Lee had an impulse to pour himself a Scotch, but decided against it—he needed his mind clear for the encounter. When the downstairs bell rang he took a deep breath and buzzed her into the building.

Her footsteps on the carpeted stairs were light and quick, the tread of a young person. He opened the door and fixed a smile on his face. She entered in a cloud of lilac perfume, and as soon as he breathed the aroma, he inhaled the memories of that time in his life along with it. It all felt so long ago.

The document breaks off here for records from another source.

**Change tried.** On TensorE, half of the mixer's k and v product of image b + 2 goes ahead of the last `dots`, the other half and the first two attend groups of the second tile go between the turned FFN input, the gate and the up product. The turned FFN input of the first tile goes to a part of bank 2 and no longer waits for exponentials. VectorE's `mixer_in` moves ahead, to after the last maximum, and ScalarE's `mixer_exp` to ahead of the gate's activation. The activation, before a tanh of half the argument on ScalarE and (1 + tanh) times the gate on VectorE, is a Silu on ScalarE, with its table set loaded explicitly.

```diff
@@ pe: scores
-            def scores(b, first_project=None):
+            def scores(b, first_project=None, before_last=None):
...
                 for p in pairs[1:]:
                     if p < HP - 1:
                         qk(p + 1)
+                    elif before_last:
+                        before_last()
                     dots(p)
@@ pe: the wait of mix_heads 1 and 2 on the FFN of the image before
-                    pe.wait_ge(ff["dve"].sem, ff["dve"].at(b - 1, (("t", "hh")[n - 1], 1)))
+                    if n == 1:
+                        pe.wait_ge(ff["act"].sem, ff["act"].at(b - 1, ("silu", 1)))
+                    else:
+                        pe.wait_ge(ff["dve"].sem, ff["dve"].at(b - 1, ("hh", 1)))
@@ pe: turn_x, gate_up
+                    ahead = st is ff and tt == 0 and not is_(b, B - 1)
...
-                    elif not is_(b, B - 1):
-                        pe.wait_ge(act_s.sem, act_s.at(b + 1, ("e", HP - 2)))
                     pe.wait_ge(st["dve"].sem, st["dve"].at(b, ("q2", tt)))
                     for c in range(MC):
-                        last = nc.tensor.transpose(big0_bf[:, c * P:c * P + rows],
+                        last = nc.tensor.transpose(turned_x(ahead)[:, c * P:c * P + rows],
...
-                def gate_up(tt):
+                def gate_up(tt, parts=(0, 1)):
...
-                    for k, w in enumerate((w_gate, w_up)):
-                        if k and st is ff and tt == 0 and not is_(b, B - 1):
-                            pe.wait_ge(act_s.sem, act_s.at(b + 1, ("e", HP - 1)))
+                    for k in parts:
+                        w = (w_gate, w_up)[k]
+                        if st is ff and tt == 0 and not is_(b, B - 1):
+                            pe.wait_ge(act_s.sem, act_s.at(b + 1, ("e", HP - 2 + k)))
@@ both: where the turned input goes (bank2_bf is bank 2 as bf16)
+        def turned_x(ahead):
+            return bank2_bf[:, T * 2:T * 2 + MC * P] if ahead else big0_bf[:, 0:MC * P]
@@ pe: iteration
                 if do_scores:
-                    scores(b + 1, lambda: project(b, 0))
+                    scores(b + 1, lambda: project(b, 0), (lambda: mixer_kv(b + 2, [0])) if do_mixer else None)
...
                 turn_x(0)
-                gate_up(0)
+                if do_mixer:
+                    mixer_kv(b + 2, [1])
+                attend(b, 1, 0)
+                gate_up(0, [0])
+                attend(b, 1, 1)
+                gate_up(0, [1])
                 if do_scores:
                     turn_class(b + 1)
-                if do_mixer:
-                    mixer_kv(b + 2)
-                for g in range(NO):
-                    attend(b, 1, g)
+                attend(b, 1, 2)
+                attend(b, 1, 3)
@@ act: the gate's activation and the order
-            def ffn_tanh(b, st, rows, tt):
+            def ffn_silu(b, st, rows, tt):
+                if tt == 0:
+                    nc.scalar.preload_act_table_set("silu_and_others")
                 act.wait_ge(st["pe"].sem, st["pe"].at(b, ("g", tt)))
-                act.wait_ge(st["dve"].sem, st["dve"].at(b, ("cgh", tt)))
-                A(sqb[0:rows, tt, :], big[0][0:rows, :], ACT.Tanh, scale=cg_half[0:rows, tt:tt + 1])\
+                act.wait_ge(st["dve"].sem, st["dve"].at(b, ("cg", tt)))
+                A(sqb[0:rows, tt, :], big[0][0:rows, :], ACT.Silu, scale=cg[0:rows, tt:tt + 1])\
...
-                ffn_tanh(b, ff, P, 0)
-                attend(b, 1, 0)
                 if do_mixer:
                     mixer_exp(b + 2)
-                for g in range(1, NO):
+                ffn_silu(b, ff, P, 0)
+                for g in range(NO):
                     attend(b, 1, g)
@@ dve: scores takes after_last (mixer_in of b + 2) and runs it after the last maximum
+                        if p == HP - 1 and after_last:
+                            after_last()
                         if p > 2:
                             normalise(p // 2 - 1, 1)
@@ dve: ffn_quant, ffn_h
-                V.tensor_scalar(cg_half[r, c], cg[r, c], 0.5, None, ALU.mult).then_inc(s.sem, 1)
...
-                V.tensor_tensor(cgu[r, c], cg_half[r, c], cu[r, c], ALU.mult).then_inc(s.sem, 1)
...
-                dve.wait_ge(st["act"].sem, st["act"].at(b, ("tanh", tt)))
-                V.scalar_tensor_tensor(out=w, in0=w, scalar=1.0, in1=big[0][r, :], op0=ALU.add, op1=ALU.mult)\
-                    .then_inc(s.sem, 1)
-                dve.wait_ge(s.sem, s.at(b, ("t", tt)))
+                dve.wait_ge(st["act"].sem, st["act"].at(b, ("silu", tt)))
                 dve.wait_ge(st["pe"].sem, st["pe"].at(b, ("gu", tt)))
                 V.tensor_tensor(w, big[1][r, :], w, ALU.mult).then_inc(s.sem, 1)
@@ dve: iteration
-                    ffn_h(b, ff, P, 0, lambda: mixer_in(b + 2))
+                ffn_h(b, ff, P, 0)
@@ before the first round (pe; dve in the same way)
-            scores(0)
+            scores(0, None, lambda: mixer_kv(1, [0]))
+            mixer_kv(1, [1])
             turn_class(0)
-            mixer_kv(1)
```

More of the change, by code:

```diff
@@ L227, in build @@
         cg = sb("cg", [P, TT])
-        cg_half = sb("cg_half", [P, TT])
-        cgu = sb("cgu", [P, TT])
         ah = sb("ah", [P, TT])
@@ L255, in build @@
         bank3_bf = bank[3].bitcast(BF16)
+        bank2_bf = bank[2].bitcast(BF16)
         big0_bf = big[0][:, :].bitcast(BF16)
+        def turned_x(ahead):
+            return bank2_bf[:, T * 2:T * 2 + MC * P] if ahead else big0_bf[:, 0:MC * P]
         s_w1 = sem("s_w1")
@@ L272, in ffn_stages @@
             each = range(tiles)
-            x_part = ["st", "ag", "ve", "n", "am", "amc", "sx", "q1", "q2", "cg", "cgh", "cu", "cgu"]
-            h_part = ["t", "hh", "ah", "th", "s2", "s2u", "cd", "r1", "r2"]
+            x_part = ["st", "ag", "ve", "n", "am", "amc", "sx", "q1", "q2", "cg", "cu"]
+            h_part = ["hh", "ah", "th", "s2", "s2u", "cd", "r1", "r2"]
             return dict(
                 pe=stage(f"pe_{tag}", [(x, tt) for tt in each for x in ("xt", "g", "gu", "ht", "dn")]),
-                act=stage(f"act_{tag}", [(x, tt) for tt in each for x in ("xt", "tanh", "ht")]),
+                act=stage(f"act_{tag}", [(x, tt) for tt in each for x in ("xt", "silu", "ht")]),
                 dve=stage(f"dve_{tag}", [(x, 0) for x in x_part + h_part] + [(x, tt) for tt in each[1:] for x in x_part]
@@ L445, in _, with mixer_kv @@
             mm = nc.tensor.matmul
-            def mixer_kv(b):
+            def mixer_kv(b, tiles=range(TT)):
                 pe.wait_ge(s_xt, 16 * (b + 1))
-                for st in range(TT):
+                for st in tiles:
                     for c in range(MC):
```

She had changed very little—tall and thin and so pale that she always reminded him of an albino. She wasn’t an albino, she had told him in their first session together, but her pallid skin lacked the shade and depth of ordinary skin; it looked two dimensional, like paper. She wasn’t exactly pretty—her nose was too big and her lips were too thin—but she was striking, and she knew it.

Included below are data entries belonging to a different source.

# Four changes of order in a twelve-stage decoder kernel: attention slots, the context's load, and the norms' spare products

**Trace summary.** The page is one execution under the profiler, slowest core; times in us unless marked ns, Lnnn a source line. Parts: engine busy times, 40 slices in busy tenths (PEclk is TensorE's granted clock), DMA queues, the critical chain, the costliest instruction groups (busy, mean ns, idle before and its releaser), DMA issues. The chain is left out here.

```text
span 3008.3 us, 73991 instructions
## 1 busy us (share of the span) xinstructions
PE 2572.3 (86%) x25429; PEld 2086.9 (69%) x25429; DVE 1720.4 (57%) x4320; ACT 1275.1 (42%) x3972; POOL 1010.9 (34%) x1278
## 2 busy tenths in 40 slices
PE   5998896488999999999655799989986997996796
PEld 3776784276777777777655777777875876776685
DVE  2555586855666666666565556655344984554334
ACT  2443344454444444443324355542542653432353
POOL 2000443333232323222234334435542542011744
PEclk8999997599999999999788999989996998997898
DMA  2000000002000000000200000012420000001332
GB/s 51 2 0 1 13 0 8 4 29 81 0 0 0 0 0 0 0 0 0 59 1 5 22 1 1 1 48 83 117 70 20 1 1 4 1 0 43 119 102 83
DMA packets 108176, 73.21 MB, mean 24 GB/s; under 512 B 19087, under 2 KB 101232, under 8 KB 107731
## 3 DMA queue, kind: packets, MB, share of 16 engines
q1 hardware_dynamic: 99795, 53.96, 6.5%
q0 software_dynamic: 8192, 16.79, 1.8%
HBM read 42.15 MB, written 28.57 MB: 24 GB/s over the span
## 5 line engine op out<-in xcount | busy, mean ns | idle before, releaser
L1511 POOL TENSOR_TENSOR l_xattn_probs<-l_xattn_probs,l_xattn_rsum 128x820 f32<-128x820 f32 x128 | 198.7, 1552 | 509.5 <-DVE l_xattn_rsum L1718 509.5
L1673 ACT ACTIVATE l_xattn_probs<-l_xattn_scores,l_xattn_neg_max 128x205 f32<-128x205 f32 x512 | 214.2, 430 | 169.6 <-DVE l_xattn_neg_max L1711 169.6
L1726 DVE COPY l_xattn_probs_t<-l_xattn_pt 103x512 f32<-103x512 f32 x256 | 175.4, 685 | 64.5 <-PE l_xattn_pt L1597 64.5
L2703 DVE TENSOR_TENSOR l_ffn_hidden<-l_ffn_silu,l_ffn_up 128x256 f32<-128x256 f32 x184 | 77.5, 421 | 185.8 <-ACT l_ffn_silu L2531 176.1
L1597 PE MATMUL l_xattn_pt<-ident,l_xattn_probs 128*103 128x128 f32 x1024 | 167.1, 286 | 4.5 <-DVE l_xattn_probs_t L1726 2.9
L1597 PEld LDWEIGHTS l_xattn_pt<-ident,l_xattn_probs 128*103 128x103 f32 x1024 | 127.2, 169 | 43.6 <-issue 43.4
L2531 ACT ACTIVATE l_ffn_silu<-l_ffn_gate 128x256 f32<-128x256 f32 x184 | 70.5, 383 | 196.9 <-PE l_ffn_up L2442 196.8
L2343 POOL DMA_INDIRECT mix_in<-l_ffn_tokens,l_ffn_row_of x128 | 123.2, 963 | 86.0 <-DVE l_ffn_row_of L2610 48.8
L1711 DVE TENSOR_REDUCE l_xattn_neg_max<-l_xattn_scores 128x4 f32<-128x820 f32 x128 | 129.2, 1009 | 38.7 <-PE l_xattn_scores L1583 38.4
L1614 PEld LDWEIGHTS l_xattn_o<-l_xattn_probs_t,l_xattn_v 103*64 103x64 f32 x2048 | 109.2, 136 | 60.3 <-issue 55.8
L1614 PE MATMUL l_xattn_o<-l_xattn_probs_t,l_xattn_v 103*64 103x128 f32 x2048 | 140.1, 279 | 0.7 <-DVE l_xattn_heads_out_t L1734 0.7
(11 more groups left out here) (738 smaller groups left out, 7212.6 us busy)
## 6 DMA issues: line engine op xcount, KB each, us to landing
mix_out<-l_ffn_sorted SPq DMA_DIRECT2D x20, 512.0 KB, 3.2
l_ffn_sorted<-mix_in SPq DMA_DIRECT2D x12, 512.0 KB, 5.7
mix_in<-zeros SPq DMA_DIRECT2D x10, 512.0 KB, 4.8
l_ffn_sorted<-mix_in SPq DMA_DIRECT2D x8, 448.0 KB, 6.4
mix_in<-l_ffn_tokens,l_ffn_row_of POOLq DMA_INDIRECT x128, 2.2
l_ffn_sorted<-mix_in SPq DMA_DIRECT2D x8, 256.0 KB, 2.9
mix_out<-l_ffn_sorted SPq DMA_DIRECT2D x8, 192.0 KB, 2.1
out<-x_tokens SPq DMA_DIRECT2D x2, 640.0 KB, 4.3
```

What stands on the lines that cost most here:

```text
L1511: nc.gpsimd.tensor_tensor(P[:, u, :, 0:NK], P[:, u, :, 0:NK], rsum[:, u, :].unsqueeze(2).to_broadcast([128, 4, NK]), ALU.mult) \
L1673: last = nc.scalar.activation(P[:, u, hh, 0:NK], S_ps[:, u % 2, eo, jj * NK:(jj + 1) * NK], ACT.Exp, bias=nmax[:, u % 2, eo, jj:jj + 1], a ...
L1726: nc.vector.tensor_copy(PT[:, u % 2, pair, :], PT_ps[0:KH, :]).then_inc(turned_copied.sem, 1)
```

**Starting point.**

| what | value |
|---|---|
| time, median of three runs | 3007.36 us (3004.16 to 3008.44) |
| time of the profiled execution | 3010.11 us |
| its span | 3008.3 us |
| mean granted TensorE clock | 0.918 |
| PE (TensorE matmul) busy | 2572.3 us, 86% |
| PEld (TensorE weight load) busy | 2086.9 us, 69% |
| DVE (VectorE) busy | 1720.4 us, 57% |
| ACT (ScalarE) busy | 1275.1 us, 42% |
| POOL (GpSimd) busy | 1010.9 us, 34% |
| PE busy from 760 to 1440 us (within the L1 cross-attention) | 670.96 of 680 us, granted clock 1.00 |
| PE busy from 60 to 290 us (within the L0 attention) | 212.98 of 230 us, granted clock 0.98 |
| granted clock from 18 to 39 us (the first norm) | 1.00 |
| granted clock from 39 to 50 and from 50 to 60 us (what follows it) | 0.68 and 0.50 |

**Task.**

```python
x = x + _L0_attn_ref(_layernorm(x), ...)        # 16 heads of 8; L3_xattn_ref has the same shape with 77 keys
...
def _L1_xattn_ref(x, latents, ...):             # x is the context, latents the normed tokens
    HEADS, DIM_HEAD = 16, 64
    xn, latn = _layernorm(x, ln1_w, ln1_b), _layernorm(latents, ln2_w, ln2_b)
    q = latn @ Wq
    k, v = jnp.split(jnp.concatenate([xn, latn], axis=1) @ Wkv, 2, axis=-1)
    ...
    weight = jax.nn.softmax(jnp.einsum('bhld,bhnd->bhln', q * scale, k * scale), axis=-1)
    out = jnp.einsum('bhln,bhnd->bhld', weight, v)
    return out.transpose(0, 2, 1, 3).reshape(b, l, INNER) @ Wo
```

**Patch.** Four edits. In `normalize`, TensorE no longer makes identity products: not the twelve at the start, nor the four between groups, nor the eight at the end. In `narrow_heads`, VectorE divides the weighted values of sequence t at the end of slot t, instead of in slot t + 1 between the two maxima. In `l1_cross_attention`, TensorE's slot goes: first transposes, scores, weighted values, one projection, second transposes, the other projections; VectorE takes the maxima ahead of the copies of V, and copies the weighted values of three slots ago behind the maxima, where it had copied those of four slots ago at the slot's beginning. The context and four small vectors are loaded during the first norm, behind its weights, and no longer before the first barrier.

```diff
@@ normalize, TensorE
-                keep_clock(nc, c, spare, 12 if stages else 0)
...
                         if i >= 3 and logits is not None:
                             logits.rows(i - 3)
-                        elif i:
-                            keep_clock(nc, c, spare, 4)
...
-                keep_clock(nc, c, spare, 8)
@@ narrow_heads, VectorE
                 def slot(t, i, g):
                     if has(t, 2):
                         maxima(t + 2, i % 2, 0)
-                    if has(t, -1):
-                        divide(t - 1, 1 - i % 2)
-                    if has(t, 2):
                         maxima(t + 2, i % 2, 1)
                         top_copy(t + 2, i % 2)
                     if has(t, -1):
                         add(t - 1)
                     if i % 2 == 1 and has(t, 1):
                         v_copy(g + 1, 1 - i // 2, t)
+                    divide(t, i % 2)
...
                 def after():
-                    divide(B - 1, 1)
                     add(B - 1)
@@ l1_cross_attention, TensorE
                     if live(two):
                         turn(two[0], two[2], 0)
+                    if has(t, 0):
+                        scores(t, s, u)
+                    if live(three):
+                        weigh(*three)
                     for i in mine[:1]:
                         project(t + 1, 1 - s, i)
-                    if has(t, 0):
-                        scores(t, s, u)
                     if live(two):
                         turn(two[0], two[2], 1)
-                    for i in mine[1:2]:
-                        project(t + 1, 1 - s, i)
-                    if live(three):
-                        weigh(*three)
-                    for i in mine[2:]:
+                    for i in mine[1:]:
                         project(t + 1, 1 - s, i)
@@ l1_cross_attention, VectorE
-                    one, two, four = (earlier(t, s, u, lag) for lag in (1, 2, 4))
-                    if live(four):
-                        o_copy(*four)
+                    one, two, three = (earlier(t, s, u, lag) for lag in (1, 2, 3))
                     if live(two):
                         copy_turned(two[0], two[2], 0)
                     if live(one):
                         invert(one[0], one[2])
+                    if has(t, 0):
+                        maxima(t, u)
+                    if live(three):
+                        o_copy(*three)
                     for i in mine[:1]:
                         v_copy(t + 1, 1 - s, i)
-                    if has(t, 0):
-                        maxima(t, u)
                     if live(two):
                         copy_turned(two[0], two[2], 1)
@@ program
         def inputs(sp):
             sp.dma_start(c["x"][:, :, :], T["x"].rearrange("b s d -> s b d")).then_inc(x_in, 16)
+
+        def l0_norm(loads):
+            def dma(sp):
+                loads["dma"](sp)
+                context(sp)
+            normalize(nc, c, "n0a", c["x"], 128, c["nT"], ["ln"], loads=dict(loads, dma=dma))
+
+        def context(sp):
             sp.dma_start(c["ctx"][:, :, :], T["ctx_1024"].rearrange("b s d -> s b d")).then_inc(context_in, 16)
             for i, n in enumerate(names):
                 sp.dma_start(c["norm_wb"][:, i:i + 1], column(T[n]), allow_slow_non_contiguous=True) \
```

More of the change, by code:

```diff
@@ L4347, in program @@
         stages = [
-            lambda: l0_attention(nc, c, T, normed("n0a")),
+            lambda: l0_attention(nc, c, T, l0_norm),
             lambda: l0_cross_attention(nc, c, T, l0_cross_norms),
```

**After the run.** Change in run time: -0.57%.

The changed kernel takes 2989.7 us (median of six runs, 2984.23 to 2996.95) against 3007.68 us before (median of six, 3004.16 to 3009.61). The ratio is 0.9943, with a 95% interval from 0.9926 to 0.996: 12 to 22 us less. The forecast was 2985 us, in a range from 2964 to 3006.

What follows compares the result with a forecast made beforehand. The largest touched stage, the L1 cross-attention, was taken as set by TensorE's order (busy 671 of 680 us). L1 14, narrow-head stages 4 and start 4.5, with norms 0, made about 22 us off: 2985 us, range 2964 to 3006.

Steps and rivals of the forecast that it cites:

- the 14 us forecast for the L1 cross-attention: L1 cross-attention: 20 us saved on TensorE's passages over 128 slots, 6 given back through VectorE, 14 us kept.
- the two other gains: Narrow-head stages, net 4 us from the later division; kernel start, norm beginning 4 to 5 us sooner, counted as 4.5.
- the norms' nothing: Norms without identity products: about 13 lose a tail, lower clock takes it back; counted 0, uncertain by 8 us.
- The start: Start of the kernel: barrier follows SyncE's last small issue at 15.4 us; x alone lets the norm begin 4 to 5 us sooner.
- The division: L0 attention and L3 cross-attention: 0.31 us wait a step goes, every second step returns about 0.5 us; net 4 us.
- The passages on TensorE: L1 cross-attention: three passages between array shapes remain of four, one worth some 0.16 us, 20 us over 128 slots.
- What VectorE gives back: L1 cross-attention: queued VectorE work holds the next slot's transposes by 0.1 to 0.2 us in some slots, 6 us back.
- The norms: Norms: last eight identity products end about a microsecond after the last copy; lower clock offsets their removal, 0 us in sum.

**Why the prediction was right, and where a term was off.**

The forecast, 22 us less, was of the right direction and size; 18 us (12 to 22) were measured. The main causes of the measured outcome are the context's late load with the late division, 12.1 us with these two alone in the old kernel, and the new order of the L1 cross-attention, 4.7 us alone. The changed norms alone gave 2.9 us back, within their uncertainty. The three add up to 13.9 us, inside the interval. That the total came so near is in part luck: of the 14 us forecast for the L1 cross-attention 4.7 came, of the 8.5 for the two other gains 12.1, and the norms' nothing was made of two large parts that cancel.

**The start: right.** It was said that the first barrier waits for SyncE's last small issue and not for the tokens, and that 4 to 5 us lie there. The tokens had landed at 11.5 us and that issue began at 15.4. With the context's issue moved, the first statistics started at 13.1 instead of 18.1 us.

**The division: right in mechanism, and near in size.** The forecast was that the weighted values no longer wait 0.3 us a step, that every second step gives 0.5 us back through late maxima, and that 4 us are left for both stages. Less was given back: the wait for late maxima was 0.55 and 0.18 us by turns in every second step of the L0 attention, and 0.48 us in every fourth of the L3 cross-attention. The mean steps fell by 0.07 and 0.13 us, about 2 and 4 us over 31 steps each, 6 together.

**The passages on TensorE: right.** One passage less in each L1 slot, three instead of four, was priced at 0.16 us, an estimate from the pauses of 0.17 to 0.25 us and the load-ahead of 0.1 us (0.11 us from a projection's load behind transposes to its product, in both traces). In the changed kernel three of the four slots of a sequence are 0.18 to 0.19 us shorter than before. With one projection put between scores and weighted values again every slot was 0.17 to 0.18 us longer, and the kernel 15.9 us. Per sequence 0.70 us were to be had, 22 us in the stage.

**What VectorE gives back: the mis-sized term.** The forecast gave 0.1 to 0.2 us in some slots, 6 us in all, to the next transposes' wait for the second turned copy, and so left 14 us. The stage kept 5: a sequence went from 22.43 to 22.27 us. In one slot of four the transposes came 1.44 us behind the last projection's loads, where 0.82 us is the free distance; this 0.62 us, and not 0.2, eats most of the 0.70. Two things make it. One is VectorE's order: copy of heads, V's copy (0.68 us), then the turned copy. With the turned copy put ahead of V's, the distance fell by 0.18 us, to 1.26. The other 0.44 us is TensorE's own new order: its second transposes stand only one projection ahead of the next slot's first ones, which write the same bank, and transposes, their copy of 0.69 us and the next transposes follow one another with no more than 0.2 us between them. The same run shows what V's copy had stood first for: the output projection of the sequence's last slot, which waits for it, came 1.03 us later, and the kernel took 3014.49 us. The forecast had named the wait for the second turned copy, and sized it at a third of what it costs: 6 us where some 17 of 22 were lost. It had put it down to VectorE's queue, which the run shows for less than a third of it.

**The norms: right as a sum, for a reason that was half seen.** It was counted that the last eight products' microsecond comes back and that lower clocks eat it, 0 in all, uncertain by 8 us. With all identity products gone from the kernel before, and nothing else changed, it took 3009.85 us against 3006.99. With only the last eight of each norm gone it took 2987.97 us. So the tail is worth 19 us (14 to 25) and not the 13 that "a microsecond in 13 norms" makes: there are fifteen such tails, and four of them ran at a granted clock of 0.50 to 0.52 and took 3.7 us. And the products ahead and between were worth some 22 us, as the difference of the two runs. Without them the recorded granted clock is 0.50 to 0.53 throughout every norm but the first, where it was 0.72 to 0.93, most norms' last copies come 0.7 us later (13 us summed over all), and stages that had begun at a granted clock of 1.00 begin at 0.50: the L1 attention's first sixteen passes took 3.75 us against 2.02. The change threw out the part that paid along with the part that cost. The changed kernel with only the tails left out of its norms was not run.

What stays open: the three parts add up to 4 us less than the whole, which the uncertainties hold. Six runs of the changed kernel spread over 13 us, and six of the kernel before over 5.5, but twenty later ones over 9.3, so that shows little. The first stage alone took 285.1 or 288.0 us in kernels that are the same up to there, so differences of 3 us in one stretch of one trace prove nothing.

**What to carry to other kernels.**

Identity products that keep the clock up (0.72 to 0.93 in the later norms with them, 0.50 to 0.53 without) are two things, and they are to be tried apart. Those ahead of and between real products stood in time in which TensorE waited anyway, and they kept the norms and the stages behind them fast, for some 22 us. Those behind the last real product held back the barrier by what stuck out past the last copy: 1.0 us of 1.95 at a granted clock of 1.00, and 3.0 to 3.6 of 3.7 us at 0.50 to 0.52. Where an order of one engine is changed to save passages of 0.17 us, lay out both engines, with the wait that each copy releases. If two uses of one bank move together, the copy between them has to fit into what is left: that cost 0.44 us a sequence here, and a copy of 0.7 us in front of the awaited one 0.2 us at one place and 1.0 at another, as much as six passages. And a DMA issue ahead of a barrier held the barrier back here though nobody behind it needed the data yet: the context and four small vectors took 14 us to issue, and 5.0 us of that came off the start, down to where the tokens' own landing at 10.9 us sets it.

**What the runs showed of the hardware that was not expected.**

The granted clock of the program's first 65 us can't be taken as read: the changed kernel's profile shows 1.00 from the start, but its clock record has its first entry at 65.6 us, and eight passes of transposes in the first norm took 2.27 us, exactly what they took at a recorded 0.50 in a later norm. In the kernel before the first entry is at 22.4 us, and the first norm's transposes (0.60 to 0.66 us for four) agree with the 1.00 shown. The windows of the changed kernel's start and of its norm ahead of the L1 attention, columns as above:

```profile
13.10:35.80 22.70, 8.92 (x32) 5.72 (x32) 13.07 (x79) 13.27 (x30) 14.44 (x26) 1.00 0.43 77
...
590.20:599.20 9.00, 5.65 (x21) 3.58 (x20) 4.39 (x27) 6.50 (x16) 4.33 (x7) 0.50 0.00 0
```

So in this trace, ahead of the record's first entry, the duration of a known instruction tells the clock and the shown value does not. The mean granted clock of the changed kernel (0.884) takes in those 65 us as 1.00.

She took in the apartment with one nervous glance, probably noticing more than she appeared to. Lee remembered her IQ was 160, or so she had claimed. That could have been a fiction, of course—much of what she had told him was. She was one of his earliest patients, and he had not yet acquired the skill of seeing through the myriad lies and obfuscations of the narcissistic personality. Still, there was no doubt that Ana was bright—very bright. Her sessions may have been frustrating, but at least they were never dull.

She slipped off her gray raincoat and dangled it from her outstretched arm, as though she expected Lee to take it from her. That was so like her—her helplessness always had an aggressive quality, and she could turn even a small gesture like removing her coat into a demand. Evidently years of therapy had failed to change this. He suppressed a sigh and took the coat, hanging it on the antique bentwood coatrack his mother had found at an estate sale in Bucks County.

“Do you have any coffee?” she asked, rubbing her thin hands together and blowing on them.

Another demand. Lee was flooded with relief that they would not be continuing their sessions together. He had always done his best to disguise one of the uglier truths of the therapeutic relationship: there were some patients he just didn’t like. If his enmity toward a patient ever threatened to compromise his effectiveness, he would find an excuse to suggest they seek out another therapist, but in the case of Ana Watkins, his dislike of her didn’t become entirely apparent to him until after their last session together.